TASK STATEMENT >> Pull each line holding "weights" out of the entries below.

DATA EXTRACT >>
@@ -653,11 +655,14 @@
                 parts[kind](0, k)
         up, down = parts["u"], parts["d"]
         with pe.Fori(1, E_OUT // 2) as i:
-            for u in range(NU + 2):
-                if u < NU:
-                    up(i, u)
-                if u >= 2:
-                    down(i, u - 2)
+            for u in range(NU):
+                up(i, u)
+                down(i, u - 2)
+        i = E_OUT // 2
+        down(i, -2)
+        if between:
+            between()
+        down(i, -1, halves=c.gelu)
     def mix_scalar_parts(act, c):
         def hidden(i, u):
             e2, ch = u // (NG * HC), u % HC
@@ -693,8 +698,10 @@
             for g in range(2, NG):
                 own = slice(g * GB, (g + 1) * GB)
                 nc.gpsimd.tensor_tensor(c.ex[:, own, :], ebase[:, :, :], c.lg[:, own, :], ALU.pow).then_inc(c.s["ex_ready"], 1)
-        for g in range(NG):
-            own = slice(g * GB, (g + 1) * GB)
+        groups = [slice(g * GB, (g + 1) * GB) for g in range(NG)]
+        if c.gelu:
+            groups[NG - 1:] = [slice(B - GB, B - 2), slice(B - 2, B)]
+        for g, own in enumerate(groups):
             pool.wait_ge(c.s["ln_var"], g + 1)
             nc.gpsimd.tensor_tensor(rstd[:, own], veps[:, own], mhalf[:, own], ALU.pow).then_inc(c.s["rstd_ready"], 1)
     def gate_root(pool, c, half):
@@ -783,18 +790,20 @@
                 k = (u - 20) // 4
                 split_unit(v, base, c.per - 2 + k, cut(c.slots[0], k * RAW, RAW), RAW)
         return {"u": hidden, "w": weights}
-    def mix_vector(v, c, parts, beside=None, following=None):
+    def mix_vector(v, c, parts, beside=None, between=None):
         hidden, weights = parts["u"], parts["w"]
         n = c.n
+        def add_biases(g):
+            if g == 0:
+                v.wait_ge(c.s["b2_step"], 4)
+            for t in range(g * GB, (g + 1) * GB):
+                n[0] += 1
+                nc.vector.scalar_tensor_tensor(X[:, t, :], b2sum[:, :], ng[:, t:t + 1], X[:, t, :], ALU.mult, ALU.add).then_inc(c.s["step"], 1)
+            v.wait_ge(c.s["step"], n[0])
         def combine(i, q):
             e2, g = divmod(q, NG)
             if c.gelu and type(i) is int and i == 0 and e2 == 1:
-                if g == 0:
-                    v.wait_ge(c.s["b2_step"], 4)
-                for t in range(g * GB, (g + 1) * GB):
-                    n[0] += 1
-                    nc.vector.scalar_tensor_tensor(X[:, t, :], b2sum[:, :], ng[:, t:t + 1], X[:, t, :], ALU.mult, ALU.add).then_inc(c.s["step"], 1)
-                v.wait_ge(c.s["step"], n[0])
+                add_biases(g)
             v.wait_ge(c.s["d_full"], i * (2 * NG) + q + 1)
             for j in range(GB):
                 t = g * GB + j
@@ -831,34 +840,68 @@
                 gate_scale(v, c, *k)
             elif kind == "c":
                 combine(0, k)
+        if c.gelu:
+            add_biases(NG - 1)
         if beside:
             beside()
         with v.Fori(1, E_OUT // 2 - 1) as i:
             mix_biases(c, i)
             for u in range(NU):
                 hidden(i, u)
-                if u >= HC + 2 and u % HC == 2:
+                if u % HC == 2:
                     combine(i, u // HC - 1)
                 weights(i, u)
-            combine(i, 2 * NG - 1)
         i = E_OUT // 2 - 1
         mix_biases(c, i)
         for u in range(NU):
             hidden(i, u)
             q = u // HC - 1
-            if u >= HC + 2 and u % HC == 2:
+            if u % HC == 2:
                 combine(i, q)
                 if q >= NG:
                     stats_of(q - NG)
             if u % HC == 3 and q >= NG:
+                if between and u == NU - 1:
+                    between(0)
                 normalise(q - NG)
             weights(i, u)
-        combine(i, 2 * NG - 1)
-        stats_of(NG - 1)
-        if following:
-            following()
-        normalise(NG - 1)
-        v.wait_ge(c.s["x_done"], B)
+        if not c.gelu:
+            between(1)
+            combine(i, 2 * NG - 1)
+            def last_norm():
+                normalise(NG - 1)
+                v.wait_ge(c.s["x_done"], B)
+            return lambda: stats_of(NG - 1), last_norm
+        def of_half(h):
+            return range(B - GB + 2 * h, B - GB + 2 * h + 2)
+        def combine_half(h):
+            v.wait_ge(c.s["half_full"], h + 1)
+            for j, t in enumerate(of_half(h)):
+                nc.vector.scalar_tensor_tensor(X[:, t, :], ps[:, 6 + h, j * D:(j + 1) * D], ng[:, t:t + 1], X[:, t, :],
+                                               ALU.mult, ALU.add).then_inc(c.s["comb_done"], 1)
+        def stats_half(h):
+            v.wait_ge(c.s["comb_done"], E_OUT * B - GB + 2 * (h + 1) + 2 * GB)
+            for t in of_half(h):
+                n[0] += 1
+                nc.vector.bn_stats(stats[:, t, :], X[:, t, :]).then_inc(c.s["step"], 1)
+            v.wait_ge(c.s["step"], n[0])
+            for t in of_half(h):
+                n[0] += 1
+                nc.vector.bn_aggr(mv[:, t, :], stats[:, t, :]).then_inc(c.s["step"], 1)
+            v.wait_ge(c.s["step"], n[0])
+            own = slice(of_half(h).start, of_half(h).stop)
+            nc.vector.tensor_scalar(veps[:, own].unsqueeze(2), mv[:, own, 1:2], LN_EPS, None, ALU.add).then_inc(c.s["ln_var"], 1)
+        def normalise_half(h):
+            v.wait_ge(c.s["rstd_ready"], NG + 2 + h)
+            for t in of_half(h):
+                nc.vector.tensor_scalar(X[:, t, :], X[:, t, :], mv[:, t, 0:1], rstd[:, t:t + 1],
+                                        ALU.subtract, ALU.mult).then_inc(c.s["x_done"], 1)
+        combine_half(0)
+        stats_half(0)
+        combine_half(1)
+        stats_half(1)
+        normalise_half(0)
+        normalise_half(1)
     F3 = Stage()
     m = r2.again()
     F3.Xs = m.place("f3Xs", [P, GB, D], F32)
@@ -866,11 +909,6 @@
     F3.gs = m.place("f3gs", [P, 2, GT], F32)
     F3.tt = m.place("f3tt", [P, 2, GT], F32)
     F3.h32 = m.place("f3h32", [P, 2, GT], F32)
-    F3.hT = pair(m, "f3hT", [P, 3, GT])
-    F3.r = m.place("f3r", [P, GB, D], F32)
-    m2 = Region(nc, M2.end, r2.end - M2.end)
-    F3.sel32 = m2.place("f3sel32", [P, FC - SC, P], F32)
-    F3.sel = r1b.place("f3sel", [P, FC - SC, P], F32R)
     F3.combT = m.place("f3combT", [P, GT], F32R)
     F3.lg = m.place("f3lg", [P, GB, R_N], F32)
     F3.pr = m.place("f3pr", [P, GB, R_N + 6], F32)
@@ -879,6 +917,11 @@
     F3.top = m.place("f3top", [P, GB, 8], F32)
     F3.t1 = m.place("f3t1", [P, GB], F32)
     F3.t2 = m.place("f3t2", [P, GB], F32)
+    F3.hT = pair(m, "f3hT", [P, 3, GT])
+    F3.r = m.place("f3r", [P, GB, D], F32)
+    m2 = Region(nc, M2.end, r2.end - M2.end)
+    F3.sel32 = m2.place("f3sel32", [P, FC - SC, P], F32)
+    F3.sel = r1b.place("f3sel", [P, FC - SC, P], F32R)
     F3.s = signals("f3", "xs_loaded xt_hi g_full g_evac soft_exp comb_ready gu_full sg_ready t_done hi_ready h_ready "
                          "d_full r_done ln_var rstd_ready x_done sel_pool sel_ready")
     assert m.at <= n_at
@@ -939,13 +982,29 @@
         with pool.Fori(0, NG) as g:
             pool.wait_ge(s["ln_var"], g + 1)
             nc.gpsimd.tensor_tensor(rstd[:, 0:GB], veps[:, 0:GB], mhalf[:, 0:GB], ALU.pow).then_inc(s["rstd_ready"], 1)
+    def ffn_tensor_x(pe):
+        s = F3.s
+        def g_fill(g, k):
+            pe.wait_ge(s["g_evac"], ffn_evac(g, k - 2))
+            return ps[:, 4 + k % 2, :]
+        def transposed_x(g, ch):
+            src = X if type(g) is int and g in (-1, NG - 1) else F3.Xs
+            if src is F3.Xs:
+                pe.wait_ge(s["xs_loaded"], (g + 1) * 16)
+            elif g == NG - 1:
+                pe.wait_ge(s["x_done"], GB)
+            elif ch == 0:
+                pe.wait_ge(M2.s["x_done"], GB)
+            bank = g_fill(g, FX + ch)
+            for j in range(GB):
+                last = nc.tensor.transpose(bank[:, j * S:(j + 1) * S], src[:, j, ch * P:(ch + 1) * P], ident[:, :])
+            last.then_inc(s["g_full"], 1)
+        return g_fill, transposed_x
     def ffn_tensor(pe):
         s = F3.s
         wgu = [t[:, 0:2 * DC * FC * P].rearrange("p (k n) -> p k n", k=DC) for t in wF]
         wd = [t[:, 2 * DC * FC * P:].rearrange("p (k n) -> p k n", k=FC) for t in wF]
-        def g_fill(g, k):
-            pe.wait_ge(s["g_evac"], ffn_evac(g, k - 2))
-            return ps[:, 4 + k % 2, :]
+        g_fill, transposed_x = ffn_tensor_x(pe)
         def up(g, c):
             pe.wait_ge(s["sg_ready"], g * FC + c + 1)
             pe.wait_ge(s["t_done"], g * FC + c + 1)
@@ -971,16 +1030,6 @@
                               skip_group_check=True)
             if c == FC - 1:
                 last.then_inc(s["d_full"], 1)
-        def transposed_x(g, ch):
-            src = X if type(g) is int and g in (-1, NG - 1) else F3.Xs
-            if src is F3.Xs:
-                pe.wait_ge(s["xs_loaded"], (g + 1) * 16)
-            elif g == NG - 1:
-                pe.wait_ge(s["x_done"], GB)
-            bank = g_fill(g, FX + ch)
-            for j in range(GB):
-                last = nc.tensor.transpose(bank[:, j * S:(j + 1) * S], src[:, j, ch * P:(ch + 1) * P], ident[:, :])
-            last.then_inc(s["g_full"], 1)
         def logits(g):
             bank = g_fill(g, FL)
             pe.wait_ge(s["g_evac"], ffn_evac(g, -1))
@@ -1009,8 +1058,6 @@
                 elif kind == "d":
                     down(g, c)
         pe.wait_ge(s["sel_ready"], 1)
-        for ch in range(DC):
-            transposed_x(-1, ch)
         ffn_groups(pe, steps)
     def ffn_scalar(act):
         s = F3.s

YOUR SOLUTION >>
         return {"u": hidden, "w": weights}
         hidden, weights = parts["u"], parts["w"]
                 weights(i, u)
             weights(i, u)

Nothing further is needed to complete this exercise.